In Python, Datasets can also be constructed from common Weave objects like calls, and Python objects like pandas.DataFrames. This feature is useful if you want to create an example Dataset from specific examples.

Weave call

To create a Dataset from one or more Weave calls, retrieve the call object(s), and add them to a list in the from_calls method.

@weave.op
def model(task: str) -> str:
return f"Now working on {task}"

res1, call1 = model.call(task="fetch")
res2, call2 = model.call(task="parse")

dataset = Dataset.from_calls([call1, call2])
# Now you can use the dataset to evaluate the model, etc.

Pandas DataFrame

To create a Dataset from a Pandas DataFrame object, use the from_pandas method.

To convert the Dataset back, use to_pandas.

import pandas as pd

df = pd.DataFrame([
{'id': '0', 'sentence': "He no likes ice cream.", 'correction': "He doesn't like ice cream."},
{'id': '1', 'sentence': "She goed to the store.", 'correction': "She went to the store."},
{'id': '2', 'sentence': "They plays video games all day.", 'correction': "They play video games all day."}
])
dataset = Dataset.from_pandas(df)
df2 = dataset.to_pandas()

assert df.equals(df2)

Edit and delete a Dataset in the UI

tip

To follow along with the example screenshots shown in this section, run the code shown in the Dataset quickstart and navigate to the Datasets tab in the Weave UI.

You can edit and delete existing Datasets from the Datasets tab in the UI. To create a Dataset, use one of the SDKs.

Edit a Dataset

  1. Navigate to the Weave project containing the Dataset you want to edit.

  2. From the sidebar, select Datasets. Your available Datasets display.

    Dataset UI

  3. In the Object column, click the name and version of the Dataset you want to edit. A pop-out modal showing Dataset information like name, version, author, and Dataset rows displays.

    View Dataset information

  4. In the upper right-hand corner of the modal, click the Edit dataset button (the pencil icon). An + Add row button displays at the bottom of the modal.

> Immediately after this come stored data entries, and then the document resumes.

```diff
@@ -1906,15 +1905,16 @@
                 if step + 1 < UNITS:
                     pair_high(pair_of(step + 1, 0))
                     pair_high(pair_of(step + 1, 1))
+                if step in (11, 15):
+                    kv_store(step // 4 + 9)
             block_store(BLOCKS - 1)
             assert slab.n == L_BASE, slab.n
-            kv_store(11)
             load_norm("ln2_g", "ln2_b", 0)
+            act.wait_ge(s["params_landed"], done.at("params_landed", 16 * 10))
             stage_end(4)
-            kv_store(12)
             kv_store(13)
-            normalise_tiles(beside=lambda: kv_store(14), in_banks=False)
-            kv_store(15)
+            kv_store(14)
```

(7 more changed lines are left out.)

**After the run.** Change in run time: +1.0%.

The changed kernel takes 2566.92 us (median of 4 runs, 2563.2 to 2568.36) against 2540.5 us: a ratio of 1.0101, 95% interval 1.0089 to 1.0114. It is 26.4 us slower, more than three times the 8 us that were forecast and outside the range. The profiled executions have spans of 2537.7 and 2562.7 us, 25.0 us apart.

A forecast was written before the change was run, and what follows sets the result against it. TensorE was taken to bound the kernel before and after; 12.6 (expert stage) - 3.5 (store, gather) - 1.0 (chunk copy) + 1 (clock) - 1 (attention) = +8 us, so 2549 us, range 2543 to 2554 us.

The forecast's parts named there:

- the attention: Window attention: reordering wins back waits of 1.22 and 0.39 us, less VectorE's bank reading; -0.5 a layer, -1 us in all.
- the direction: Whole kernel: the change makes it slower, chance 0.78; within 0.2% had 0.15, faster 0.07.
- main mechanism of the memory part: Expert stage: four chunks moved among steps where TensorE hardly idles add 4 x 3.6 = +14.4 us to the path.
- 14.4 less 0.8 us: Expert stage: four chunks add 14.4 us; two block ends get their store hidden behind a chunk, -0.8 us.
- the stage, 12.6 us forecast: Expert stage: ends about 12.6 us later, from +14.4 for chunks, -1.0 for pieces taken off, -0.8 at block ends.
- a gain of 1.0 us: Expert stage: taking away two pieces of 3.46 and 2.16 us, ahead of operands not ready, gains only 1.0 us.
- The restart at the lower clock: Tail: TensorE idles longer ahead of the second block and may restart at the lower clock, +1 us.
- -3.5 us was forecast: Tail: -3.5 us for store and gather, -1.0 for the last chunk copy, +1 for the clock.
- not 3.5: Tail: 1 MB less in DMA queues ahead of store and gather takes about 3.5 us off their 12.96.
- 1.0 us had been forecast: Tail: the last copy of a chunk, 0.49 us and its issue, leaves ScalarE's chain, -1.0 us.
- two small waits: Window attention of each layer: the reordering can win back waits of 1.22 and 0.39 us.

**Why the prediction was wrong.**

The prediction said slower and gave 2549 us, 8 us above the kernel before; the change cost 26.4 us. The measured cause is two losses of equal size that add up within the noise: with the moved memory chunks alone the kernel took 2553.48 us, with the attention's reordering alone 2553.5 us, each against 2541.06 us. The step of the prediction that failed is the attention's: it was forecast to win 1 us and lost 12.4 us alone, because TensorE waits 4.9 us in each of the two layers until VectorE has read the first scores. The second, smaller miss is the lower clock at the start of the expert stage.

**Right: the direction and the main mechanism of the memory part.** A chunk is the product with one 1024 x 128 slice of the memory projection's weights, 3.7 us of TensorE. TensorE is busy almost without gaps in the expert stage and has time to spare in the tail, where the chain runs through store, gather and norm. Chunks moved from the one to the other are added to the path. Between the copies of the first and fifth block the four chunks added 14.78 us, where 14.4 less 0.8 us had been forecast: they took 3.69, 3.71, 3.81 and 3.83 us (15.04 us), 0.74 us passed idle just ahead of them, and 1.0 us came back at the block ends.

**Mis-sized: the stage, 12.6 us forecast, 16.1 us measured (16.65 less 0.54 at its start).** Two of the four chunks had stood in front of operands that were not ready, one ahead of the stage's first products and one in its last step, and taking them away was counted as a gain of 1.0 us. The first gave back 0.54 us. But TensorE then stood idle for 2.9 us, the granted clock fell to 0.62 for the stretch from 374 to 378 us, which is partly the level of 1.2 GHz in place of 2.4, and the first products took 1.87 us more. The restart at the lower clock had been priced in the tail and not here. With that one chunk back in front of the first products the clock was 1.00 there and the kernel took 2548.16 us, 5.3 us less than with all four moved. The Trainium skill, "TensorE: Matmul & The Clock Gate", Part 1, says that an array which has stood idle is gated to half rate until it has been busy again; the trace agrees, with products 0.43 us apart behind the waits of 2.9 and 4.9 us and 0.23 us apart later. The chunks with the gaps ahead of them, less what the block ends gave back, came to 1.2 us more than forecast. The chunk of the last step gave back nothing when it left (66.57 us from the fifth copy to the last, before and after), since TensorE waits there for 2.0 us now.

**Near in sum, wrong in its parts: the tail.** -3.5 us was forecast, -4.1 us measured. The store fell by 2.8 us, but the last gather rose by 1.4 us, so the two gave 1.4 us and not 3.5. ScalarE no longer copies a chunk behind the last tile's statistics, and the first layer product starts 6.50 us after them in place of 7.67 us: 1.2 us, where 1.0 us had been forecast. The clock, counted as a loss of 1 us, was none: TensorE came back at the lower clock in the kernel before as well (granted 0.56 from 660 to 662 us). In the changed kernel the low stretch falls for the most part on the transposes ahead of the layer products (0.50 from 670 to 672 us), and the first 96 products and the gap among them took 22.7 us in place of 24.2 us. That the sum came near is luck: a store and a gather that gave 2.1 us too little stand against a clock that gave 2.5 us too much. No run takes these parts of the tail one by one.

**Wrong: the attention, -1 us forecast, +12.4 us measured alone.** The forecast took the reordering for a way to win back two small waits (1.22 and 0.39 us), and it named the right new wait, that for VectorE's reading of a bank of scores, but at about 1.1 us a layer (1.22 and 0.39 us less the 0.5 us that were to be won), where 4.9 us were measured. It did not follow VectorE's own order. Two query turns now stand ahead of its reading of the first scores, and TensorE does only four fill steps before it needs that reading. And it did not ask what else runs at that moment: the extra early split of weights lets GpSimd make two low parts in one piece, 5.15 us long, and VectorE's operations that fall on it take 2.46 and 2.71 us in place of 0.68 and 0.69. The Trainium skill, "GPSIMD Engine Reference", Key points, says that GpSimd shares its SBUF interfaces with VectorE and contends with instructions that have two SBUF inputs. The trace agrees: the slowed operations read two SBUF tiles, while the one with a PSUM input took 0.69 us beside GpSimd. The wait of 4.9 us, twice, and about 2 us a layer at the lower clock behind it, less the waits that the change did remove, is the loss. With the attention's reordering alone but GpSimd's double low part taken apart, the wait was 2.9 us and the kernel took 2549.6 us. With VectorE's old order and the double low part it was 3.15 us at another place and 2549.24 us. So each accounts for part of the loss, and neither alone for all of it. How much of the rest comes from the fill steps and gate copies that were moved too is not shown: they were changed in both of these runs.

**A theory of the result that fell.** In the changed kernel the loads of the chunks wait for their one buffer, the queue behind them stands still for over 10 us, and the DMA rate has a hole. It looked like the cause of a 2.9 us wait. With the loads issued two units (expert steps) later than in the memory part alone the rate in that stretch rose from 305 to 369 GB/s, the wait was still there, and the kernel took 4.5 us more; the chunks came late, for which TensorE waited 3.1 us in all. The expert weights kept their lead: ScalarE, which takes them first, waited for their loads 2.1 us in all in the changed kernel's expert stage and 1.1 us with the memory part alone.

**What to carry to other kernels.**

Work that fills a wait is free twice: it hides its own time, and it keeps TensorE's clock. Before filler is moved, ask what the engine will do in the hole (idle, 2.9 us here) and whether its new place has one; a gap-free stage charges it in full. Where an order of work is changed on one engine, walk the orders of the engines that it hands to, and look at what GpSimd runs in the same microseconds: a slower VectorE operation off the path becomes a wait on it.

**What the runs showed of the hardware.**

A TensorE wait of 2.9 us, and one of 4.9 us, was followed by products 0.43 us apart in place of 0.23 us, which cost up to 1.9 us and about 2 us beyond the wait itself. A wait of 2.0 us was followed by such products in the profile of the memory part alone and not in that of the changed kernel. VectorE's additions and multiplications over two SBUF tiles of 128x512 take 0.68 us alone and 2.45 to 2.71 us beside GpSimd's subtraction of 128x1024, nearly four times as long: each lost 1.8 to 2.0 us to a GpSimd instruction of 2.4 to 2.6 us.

    Dataset UI- Add row icon

  5. Click + Add row. A green row displays at the top of your existing Dataset rows, indicating that you can add a new row to the Dataset.

    Dataset UI

  6. To add data to a new row, click the desired column within that row. The default id column in a Dataset row cannot be edited, as Weave assigns it automatically upon creation. An editing modal appears with Text, Code, and Diff options for formatting.

    Dataset UI - Add data to a column and format.

  7. Repeat step 6 for each column that you want to add data to in the new row.

    Dataset UI - Add data to all columns.

  8. Repeat step 5 for each row that you want to add to the Dataset.

  9. Once you're done editing, publish your Dataset by clicking Publish in the upper right-hand corner of the modal. Alternatively, if you don't want to publish your changes, click Cancel.

    Dataset UI - Publish or cancel.

    Once published, the new version of the Dataset with updated rows is available in the UI.

    Dataset UI - Published metadata. Dataset UI - Published rows.

Delete a Dataset

  1. Navigate to the Weave project containing the Dataset you want to edit.

  2. From the sidebar, select Datasets. Your available Datasets display.

  3. In the Object column, click the name and version of the Dataset you want to delete. A pop-out modal showing Dataset information like name, version, author, and Dataset rows displays.

  4. In the upper right-hand corner of the modal, click the trash can icon.

    Dataset UI - Delete a Dataset icon.

    A pop-up modal prompting you to confirm Dataset deletion displays.

    Dataset UI - Confirm deletion modal.

  5. In the pop-up modal, click the red Delete button to delete the Dataset. Alternatively, click Cancel if you don't want to delete the Dataset.

    Now, the Dataset is deleted, and no longer visible in the Datasets tab in your Weave dashboard.